## Task input
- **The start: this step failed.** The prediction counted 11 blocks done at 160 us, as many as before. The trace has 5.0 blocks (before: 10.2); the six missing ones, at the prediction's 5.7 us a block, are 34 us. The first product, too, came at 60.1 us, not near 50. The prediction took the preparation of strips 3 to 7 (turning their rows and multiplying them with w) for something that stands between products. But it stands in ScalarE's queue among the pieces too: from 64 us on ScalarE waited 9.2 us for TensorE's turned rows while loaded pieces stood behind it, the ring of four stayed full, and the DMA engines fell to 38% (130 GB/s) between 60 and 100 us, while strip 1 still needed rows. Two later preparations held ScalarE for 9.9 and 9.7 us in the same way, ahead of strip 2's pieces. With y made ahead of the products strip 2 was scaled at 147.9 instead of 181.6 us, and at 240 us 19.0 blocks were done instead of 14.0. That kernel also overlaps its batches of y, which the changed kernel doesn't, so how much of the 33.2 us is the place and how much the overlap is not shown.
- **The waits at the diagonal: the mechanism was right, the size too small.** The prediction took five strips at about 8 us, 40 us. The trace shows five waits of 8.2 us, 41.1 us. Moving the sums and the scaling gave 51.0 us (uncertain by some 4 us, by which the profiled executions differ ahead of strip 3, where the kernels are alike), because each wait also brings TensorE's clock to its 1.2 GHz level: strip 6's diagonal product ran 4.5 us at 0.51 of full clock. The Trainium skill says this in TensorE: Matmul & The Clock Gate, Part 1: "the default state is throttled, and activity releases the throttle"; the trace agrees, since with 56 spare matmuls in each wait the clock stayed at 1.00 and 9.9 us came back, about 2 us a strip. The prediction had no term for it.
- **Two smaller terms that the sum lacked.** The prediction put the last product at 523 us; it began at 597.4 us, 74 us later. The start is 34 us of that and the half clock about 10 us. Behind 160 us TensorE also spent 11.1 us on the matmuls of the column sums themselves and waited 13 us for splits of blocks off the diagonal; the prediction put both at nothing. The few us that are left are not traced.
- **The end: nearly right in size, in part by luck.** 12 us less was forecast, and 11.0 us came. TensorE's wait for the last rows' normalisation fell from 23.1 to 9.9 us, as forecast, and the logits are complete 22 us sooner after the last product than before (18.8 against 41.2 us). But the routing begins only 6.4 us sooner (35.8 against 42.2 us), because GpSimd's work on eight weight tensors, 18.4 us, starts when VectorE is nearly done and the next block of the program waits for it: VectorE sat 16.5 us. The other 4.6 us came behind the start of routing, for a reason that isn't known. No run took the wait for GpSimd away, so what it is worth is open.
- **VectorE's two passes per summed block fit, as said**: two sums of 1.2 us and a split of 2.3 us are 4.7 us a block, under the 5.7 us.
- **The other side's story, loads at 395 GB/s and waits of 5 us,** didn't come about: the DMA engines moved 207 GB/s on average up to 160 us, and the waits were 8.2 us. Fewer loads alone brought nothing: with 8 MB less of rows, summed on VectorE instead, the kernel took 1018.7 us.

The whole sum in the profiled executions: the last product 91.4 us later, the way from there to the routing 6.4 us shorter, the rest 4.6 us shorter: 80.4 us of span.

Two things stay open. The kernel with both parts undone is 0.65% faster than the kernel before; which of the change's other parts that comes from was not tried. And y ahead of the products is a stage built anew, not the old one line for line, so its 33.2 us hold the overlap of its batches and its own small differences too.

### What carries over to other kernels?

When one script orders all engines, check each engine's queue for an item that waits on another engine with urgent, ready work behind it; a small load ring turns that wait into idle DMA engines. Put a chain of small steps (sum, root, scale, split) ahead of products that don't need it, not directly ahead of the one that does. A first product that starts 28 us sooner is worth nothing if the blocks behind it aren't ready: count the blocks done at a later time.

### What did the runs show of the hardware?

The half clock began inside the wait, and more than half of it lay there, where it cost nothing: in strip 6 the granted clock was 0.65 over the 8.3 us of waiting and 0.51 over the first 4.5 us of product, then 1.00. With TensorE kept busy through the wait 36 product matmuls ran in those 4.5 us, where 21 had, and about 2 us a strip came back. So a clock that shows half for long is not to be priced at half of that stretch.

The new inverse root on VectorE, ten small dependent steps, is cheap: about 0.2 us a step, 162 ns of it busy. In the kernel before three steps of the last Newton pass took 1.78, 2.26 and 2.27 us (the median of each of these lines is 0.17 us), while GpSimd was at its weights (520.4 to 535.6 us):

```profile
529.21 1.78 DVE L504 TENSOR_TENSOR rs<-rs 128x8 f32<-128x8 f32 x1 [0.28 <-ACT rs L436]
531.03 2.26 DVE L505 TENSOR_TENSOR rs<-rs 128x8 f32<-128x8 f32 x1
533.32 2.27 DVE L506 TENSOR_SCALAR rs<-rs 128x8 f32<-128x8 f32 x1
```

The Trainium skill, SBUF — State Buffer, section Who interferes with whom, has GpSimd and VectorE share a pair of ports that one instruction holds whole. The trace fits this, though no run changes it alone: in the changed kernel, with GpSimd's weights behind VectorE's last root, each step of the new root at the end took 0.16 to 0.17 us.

## What to do
When a line of the data holds the string "summed", pick it out and copy it.

## Exercise answer
- **VectorE's two passes per summed block fit, as said**: two sums of 1.2 us and a split of 2.3 us are 4.7 us a block, under the 5.7 us.
- **The other side's story, loads at 395 GB/s and waits of 5 us,** didn't come about: the DMA engines moved 207 GB/s on average up to 160 us, and the waits were 8.2 us. Fewer loads alone brought nothing: with 8 MB less of rows, summed on VectorE instead, the kernel took 1018.7 us.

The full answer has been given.